The 2018 report was only the latest in a series to document highly abusive conditions in the Sierra Blanca facility under Sheppard’s watch. In 2016, ICE’s Office of Detention Oversight reported the detention facility had multiple deficiencies with discipline and health services, including an absence in training on how to use nonlethal weapons. Immigrants who had been locked up under Sheppard reported having to use plastic bags for toilets.

Officials at Sheppard’s jail refused to answer any questions following the 2018 report. ICE said it took “very seriously any allegations of misconduct or unsafe conditions” and vowed that a thorough internal review of the complaints would commence. (Following publication Thursday evening, ICE spokesperson Paige Hughes said the agency would review the process the agency took after the March 2018 allegations and that ICE stopped using the facility for immigration detention in October 2019; the jail remained operational for non-immigration purposes.)

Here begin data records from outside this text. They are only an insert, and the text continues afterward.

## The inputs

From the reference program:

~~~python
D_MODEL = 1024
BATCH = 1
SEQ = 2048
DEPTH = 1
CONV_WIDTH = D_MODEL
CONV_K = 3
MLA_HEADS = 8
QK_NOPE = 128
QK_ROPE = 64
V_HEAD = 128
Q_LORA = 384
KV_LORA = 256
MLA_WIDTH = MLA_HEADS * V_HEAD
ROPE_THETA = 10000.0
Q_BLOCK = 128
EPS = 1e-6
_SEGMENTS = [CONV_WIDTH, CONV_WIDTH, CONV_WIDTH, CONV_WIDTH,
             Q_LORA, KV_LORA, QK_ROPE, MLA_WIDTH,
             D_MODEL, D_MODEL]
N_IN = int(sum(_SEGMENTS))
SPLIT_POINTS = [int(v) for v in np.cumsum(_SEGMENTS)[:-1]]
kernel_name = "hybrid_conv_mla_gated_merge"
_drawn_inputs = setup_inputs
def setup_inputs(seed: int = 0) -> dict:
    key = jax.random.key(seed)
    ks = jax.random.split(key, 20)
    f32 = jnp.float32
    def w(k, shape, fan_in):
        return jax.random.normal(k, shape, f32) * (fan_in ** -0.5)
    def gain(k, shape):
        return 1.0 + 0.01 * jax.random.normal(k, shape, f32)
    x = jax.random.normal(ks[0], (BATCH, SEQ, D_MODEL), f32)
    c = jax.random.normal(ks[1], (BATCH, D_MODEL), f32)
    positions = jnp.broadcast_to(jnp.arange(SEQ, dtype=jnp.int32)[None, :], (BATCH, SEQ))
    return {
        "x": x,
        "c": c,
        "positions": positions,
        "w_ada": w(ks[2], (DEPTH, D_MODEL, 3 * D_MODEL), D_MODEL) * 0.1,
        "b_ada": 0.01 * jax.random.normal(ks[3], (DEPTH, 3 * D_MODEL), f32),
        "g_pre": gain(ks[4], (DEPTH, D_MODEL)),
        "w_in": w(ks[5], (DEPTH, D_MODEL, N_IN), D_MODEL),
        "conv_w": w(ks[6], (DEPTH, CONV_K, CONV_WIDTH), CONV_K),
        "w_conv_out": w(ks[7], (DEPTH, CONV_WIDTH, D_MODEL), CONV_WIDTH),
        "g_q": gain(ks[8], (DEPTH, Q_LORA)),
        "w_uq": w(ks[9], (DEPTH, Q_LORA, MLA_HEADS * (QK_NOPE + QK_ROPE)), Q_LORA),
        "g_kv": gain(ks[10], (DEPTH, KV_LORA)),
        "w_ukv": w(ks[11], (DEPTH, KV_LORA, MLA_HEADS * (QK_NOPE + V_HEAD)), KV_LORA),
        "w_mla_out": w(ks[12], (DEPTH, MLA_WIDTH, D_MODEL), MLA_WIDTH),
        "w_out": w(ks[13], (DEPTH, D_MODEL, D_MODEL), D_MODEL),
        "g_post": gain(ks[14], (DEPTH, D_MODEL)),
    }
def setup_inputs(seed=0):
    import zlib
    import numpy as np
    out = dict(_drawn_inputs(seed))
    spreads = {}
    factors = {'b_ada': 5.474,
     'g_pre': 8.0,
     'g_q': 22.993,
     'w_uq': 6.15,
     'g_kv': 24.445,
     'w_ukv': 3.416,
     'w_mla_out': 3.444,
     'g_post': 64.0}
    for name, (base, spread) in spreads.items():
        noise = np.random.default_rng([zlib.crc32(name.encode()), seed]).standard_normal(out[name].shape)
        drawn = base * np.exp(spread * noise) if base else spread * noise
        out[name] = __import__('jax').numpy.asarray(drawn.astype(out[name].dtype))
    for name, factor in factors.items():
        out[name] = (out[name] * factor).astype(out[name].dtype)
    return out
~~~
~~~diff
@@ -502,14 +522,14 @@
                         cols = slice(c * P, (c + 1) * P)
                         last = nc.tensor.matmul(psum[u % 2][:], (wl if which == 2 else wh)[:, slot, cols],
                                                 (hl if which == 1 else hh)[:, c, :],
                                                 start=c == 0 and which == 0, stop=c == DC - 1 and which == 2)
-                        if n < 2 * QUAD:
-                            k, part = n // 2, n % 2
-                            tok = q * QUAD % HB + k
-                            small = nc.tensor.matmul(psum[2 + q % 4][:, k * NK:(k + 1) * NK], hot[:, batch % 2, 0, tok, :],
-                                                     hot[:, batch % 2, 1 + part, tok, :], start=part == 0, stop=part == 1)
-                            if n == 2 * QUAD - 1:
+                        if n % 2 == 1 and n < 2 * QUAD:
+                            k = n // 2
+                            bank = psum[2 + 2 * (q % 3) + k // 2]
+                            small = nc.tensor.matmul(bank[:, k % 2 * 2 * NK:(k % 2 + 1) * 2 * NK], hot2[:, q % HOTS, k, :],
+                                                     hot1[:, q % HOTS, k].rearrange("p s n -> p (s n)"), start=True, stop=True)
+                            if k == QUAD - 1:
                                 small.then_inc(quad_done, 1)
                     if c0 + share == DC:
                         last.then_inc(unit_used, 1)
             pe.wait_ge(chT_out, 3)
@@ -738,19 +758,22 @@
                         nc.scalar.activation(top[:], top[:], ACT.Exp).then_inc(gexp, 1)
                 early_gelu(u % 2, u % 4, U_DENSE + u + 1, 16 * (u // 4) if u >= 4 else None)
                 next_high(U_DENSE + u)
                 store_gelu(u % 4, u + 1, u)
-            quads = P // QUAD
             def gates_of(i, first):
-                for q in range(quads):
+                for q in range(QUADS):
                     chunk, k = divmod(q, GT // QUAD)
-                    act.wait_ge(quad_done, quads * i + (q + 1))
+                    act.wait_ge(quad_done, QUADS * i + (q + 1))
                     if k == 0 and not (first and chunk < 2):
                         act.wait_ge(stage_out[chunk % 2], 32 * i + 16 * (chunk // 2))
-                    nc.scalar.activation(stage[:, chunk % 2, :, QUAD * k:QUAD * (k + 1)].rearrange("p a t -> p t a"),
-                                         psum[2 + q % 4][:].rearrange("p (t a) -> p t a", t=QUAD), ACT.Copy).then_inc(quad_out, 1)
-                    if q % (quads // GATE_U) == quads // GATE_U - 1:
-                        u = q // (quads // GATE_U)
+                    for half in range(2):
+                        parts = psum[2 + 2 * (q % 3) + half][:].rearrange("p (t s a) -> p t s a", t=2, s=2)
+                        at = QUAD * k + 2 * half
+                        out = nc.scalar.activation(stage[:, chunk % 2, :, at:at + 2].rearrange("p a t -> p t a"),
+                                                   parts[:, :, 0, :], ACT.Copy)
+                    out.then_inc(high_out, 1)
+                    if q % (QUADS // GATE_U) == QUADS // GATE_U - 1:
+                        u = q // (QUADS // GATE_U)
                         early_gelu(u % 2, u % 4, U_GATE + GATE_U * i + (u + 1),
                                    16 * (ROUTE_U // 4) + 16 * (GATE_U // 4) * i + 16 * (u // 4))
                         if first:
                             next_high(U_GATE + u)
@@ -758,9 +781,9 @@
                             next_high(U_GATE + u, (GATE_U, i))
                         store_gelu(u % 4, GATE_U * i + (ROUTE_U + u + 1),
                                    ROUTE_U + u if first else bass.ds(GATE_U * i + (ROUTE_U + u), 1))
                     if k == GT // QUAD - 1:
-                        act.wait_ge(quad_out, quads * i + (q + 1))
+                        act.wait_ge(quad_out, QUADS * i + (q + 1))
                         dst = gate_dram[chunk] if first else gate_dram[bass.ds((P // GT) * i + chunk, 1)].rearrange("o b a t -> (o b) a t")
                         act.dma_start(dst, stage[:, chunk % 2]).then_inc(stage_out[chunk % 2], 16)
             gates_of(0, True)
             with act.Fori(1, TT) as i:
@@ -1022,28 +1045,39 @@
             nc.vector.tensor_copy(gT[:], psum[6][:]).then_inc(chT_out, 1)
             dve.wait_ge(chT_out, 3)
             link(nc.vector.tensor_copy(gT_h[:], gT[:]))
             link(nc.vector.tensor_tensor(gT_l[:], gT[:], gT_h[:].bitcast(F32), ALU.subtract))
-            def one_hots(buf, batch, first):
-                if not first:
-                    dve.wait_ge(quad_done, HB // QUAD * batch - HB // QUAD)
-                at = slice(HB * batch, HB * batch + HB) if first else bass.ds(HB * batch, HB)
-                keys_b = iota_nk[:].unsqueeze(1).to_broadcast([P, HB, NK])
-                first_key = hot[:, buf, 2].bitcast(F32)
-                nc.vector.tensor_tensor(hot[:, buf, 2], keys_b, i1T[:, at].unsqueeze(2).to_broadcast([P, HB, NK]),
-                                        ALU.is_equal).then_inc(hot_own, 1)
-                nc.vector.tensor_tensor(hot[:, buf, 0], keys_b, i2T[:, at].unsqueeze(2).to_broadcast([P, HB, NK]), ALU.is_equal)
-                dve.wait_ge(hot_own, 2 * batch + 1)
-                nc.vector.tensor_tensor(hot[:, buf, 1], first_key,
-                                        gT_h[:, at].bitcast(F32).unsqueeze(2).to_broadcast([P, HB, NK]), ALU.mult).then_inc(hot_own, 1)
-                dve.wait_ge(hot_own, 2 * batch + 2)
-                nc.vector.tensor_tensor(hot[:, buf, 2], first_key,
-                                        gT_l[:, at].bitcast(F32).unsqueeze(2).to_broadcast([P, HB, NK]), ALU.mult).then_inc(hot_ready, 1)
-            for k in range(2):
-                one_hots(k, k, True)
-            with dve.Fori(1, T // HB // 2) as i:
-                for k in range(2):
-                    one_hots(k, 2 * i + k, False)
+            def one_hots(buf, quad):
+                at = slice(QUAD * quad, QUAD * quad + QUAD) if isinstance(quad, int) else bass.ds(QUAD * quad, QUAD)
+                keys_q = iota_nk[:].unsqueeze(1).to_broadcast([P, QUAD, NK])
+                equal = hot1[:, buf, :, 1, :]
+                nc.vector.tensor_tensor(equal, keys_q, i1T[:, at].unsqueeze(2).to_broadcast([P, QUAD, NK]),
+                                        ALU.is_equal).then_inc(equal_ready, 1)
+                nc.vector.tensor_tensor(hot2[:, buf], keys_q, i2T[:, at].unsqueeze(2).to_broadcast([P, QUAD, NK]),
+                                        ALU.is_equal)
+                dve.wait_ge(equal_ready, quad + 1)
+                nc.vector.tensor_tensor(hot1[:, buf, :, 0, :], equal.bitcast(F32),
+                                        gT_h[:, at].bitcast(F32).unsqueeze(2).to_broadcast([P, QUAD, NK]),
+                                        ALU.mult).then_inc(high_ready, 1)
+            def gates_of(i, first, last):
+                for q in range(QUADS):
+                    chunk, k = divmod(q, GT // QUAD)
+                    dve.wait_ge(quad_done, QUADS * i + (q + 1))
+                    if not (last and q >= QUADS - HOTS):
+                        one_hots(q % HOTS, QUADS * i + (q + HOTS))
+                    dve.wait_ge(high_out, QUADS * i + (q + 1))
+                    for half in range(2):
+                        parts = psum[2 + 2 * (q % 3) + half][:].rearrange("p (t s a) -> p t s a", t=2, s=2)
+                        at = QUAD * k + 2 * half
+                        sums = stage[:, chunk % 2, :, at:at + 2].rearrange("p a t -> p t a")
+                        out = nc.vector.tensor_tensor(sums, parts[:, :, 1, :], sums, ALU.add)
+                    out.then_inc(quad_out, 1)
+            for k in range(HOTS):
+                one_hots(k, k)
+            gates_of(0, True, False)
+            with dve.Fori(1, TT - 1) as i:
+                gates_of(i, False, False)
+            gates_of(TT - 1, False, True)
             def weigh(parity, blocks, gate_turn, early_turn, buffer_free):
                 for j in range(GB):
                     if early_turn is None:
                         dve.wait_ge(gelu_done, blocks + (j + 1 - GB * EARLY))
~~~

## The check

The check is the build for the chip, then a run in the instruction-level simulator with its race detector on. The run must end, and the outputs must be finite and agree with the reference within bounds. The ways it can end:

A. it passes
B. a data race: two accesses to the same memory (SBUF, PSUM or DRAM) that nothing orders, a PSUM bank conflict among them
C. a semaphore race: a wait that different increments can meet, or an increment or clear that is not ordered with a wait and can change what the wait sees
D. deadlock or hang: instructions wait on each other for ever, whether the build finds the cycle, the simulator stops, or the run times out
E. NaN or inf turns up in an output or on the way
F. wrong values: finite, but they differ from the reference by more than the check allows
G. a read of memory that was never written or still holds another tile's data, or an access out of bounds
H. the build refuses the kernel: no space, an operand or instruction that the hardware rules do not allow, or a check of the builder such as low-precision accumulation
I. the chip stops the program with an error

Whatever steps the federal agency took, it is clear Sheppard remained on the job. The remote facility he oversaw is run by the for-profit prison company LaSalle Corrections, an important player in ICE’s network of private immigrant jails. Scott Sutterfield, a spokesperson for Louisiana-based company, told the San Antonio Express-News that Sheppard was still running the jail, despite the previous allegations, up until this week’s killing.

“The warden at West Texas Detention Center, Sierra Blanca, TX, has been terminated due to an off-duty incident unrelated to his employment,” Sutterfield said.